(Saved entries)
═══

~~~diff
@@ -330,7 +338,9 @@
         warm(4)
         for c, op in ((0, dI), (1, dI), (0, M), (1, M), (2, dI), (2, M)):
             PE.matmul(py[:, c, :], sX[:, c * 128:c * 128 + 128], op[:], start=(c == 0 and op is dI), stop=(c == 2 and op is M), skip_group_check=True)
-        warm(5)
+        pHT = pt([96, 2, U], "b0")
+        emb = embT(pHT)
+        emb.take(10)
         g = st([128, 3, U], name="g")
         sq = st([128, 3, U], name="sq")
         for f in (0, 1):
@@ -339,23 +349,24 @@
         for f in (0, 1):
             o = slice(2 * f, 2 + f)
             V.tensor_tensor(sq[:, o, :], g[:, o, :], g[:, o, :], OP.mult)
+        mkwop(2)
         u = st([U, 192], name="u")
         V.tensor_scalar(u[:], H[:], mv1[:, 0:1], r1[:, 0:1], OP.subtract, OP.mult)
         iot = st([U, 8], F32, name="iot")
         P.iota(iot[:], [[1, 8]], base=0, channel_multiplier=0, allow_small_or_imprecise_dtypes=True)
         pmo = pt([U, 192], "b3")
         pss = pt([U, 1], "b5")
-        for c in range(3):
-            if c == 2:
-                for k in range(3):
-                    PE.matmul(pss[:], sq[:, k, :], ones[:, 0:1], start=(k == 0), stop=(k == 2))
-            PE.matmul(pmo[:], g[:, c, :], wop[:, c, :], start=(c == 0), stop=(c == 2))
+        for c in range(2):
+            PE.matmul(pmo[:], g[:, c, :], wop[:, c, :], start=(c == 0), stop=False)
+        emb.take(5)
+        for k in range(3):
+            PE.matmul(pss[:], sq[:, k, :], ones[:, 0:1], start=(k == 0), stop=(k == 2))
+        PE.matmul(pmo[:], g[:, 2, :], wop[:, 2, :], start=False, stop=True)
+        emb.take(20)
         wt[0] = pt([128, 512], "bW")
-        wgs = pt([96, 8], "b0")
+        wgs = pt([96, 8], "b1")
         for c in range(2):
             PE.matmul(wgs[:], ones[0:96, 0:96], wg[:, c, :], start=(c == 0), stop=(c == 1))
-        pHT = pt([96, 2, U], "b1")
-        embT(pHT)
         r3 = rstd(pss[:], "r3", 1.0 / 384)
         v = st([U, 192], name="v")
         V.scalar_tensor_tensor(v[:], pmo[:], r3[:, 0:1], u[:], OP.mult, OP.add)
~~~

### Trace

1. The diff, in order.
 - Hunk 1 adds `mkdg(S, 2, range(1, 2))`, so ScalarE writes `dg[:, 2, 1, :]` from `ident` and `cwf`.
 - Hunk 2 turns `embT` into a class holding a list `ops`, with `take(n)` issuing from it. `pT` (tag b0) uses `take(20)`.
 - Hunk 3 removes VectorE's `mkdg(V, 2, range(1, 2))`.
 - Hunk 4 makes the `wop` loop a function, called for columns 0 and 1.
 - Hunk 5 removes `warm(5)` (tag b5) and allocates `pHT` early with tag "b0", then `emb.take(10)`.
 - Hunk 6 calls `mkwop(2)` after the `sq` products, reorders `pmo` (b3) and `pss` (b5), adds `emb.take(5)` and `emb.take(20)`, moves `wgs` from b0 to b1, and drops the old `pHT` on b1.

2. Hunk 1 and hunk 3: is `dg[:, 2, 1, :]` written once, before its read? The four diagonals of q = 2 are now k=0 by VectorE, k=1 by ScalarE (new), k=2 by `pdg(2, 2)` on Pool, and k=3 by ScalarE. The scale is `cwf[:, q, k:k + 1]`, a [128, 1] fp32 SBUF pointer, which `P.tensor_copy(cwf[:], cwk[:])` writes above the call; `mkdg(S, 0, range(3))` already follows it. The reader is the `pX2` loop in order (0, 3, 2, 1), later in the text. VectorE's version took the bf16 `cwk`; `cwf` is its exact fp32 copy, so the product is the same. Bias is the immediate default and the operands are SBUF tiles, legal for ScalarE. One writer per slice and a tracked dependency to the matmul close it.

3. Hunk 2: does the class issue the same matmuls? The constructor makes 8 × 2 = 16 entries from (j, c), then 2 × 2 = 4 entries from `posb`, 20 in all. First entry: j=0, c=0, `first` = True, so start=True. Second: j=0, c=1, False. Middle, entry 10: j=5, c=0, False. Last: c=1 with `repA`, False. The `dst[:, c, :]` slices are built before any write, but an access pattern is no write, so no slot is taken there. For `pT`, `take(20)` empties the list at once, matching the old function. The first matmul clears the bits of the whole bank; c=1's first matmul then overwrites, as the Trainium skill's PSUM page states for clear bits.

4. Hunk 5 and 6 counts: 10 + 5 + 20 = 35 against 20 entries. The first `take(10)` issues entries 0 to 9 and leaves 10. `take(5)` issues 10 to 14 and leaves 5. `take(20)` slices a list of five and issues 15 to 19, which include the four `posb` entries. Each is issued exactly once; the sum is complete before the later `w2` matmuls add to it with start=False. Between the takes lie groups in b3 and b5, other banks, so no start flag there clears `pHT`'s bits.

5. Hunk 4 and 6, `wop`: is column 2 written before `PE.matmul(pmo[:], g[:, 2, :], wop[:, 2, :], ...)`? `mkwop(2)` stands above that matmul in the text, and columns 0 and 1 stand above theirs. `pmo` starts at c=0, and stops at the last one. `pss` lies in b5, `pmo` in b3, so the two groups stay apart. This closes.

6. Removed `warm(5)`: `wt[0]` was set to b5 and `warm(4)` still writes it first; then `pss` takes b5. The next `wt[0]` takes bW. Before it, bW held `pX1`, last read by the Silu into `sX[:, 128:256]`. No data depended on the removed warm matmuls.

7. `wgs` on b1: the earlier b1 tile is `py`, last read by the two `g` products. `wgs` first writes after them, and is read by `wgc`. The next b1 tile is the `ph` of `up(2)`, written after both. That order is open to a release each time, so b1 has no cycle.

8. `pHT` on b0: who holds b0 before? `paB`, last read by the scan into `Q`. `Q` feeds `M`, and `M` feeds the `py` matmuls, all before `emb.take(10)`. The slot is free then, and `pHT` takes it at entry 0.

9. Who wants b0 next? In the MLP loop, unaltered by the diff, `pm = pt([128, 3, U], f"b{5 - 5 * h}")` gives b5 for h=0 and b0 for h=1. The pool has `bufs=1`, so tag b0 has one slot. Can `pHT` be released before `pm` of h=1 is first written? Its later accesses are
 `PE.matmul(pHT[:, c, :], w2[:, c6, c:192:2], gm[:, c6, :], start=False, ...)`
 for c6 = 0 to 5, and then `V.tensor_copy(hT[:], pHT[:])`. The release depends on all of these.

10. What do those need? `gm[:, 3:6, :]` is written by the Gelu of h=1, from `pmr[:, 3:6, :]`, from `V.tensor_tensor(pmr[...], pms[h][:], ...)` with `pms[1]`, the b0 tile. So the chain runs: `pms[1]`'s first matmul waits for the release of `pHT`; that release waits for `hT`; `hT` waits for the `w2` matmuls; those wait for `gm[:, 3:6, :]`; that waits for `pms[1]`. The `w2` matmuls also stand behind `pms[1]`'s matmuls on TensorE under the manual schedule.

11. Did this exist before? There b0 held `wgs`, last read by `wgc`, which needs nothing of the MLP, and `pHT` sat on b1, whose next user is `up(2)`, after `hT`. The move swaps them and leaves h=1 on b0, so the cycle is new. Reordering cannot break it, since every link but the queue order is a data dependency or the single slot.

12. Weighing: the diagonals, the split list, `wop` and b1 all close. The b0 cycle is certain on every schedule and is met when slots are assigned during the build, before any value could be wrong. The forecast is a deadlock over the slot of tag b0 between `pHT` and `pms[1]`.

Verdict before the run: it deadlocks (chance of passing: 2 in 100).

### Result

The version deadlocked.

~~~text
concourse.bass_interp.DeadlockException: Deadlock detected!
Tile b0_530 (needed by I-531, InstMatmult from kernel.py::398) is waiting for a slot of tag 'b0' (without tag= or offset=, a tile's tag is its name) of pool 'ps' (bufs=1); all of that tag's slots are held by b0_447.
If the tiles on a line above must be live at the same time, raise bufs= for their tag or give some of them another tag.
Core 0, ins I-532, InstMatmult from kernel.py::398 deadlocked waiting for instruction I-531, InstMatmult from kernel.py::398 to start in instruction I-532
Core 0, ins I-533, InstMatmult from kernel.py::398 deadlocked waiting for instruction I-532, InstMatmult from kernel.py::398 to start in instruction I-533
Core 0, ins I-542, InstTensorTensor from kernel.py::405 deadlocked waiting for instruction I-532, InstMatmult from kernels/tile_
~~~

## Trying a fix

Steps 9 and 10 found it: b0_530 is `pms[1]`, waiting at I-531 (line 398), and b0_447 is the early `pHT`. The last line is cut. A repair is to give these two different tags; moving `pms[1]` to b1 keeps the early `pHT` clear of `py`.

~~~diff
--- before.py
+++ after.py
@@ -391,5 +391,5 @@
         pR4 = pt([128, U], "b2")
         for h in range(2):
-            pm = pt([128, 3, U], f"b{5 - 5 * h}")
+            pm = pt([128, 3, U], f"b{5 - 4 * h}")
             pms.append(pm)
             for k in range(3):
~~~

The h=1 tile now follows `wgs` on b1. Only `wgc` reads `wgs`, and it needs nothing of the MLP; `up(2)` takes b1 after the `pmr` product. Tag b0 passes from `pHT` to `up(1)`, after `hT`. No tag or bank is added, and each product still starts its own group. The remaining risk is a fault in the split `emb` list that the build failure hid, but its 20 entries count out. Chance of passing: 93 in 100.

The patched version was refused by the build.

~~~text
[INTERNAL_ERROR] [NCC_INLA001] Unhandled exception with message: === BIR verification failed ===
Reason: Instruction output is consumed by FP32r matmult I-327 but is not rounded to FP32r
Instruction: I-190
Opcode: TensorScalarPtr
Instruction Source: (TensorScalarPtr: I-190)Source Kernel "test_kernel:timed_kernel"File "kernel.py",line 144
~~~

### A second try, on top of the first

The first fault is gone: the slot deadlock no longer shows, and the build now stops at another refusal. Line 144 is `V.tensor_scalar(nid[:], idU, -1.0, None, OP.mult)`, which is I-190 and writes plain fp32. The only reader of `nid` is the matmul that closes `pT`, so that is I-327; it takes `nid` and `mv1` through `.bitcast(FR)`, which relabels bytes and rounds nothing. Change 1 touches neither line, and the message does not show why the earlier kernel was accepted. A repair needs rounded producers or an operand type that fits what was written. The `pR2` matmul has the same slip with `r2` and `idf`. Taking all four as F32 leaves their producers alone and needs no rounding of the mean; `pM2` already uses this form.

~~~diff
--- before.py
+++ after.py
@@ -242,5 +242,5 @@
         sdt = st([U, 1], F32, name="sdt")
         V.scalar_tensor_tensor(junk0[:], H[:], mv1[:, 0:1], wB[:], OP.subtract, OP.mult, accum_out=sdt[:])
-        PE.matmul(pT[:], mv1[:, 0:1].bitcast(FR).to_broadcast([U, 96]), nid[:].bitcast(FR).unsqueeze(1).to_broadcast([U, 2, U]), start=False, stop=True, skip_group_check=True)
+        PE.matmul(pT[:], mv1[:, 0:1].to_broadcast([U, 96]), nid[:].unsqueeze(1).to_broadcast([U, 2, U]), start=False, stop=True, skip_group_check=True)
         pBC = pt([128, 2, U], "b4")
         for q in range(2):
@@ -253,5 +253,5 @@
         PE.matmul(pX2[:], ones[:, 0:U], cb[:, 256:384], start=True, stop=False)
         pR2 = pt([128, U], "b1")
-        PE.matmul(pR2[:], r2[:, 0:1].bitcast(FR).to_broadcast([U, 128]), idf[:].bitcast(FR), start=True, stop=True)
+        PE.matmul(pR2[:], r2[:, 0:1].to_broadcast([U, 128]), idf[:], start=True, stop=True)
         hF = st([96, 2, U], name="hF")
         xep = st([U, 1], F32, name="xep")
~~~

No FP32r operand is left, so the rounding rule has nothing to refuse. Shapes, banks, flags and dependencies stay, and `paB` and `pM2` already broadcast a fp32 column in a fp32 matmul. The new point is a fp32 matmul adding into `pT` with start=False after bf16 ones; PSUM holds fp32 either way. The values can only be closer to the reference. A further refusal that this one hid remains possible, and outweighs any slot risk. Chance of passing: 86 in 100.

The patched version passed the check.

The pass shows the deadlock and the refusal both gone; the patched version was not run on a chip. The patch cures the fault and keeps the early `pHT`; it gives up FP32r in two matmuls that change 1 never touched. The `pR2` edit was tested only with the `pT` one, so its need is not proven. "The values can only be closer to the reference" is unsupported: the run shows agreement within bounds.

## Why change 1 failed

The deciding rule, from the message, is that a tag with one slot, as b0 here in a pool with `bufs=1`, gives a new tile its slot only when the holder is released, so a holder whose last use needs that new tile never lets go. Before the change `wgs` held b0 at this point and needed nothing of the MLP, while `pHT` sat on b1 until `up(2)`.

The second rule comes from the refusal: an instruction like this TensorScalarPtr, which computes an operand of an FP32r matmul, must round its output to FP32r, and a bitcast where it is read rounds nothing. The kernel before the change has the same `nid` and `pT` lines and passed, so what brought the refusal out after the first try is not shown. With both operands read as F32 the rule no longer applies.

═══

• What the task requires: Your answer should be the lines above from the one containing "2. Hunk 1 and" through the one containing "3. Hunk 2: does", copied exactly and with both ends kept.

• Response to the exercise:
2. Hunk 1 and hunk 3: is `dg[:, 2, 1, :]` written once, before its read? The four diagonals of q = 2 are now k=0 by VectorE, k=1 by ScalarE (new), k=2 by `pdg(2, 2)` on Pool, and k=3 by ScalarE. The scale is `cwf[:, q, k:k + 1]`, a [128, 1] fp32 SBUF pointer, which `P.tensor_copy(cwf[:], cwk[:])` writes above the call; `mkdg(S, 0, range(3))` already follows it. The reader is the `pX2` loop in order (0, 3, 2, 1), later in the text. VectorE's version took the bf16 `cwk`; `cwf` is its exact fp32 copy, so the product is the same. Bias is the immediate default and the operands are SBUF tiles, legal for ScalarE. One writer per slice and a tracked dependency to the matmul close it.

3. Hunk 2: does the class issue the same matmuls? The constructor makes 8 × 2 = 16 entries from (j, c), then 2 × 2 = 4 entries from `posb`, 20 in all. First entry: j=0, c=0, `first` = True, so start=True. Second: j=0, c=1, False. Middle, entry 10: j=5, c=0, False. Last: c=1 with `repA`, False. The `dst[:, c, :]` slices are built before any write, but an access pattern is no write, so no slot is taken there. For `pT`, `take(20)` empties the list at once, matching the old function. The first matmul clears the bits of the whole bank; c=1's first matmul then overwrites, as the Trainium skill's PSUM page states for clear bits.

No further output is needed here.